A molecule in urine reveals how Parkinson’s breaks the brain’s waste disposal system
Two of the most well-known genetic risk factors for Parkinson’s disease both disrupt the same cellular process: waste disposal.
Researchers publishing in eLife investigated BMP — bis(monoacylglycerol)phosphate — a lipid molecule normally found inside lysosomes, the cellular structures that break down and recycle damaged proteins and other waste. BMP plays a role in forming small membrane vesicles inside lysosomes, which can be expelled from the cell as extracellular vesicles (EVs) and eventually reach the urine.

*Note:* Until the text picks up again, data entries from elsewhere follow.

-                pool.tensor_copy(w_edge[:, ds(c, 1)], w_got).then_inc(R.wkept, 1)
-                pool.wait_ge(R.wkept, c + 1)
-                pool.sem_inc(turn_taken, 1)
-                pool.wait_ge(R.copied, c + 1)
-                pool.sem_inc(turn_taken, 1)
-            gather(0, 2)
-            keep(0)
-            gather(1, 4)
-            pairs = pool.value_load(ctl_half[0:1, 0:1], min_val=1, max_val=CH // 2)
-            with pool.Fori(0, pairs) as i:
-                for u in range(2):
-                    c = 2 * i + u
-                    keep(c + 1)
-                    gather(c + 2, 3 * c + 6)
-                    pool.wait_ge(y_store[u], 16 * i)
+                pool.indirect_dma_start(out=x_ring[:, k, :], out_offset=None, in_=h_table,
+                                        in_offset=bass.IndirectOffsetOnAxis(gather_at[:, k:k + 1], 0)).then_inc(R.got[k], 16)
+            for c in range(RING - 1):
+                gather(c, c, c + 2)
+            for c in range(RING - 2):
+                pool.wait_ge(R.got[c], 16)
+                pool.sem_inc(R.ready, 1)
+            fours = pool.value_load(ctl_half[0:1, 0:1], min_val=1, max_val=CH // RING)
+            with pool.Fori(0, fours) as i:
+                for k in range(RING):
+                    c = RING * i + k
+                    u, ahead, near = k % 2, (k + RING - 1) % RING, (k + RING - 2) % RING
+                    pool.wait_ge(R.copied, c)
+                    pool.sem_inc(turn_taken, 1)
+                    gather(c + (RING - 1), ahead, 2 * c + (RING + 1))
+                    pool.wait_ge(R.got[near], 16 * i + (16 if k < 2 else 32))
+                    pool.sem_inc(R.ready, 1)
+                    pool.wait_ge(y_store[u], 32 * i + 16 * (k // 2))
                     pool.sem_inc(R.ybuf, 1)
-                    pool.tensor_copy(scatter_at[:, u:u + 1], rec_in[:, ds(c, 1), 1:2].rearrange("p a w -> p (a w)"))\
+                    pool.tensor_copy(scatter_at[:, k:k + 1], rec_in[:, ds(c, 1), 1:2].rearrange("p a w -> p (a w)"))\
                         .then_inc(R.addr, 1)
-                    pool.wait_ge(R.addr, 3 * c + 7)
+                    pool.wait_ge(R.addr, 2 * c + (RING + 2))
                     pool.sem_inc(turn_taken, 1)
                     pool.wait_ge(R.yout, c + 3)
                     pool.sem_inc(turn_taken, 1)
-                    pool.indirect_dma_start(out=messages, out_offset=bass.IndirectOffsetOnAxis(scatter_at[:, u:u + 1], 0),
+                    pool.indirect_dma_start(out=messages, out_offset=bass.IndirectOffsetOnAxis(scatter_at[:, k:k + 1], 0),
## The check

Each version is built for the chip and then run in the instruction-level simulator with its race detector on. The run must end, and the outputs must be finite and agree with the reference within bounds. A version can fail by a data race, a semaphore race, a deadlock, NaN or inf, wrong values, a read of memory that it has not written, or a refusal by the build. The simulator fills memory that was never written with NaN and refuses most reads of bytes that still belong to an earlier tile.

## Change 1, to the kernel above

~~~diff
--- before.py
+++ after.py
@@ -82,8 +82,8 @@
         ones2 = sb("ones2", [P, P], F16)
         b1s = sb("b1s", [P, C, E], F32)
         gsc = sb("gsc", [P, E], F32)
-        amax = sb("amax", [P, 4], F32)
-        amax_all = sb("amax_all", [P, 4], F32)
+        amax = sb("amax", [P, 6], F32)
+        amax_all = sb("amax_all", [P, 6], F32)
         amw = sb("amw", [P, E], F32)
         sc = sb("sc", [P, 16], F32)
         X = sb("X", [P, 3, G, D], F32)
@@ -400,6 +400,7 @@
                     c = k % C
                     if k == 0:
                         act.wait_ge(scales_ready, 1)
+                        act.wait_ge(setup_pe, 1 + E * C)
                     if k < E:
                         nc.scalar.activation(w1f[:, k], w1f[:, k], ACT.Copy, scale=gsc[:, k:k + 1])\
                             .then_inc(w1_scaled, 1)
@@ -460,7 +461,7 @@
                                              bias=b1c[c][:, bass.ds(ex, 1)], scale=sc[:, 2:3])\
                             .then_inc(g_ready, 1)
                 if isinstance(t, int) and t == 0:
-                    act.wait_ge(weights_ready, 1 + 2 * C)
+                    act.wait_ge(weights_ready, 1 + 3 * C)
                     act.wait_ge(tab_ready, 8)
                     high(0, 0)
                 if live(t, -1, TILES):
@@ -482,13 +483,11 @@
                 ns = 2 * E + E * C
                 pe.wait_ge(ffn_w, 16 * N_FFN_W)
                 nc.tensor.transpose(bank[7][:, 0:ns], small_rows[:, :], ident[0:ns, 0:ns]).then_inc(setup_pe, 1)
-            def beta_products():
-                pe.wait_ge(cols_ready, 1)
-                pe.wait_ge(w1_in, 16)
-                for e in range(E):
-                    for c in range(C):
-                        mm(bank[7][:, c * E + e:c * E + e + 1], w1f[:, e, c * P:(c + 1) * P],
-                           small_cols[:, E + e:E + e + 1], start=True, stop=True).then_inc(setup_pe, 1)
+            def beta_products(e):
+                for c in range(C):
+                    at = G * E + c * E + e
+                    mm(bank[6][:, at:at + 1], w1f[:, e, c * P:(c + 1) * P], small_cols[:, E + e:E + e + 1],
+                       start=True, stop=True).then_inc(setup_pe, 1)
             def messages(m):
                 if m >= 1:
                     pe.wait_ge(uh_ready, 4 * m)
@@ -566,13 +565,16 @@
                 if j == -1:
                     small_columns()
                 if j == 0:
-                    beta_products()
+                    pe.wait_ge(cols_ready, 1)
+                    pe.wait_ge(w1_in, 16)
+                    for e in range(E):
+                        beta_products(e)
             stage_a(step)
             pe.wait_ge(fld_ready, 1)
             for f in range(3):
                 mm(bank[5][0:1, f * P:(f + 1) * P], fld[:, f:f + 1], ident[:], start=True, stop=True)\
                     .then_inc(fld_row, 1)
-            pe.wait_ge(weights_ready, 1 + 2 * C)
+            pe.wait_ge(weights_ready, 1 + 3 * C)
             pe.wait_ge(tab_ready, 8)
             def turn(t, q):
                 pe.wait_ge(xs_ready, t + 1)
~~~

In Parkinson’s patients carrying mutations in LRRK2 or GCase — two genes linked to elevated Parkinson’s risk — urinary BMP levels are significantly elevated. The researchers wanted to understand why. Their conclusion: when LRRK2 or GCase (glucocerebrosidase, an enzyme that breaks down fats in lysosomes) malfunction, BMP accumulates inside lysosomes, and more BMP-enriched vesicles are expelled from cells. Those vesicles ultimately appear in urine at abnormally high concentrations.
A lysosomal problem at the heart of Parkinson’s
This matters because lysosomal dysfunction is one of the earliest and most consistent features of Parkinson’s — observable not just in brain cells, but throughout the body. Both LRRK2 and GCase are involved in maintaining lysosomal function. Mutations in either gene disrupt that maintenance, leading to the accumulation of cellular waste including alpha-synuclein, the protein that forms the toxic clumps characteristic of Parkinson’s disease.
The new finding — that disrupted lysosomal function translates into increased BMP secretion via extracellular vesicles — offers something tangible: a measurable signal in a body fluid that is easy to collect. That is valuable for diagnosis, but potentially also for tracking treatment response. If a therapy restores lysosomal function, urinary BMP should, in theory, decrease.
Not yet a clinical test
The study establishes that elevated urinary BMP correlates with LRRK2- and GCase-associated Parkinson’s, but it is not yet a validated biomarker ready for clinical use. Questions remain about specificity — does BMP also rise in other lysosomal storage disorders? — and about how early in the disease course the signal becomes detectable. Parkinson’s is characterized by a long presymptomatic phase, and early biomarkers are scarce. If urinary BMP turns out to be among the first measurable signals, it could enable earlier diagnosis and earlier intervention — at a stage when the brain has lost far fewer cells.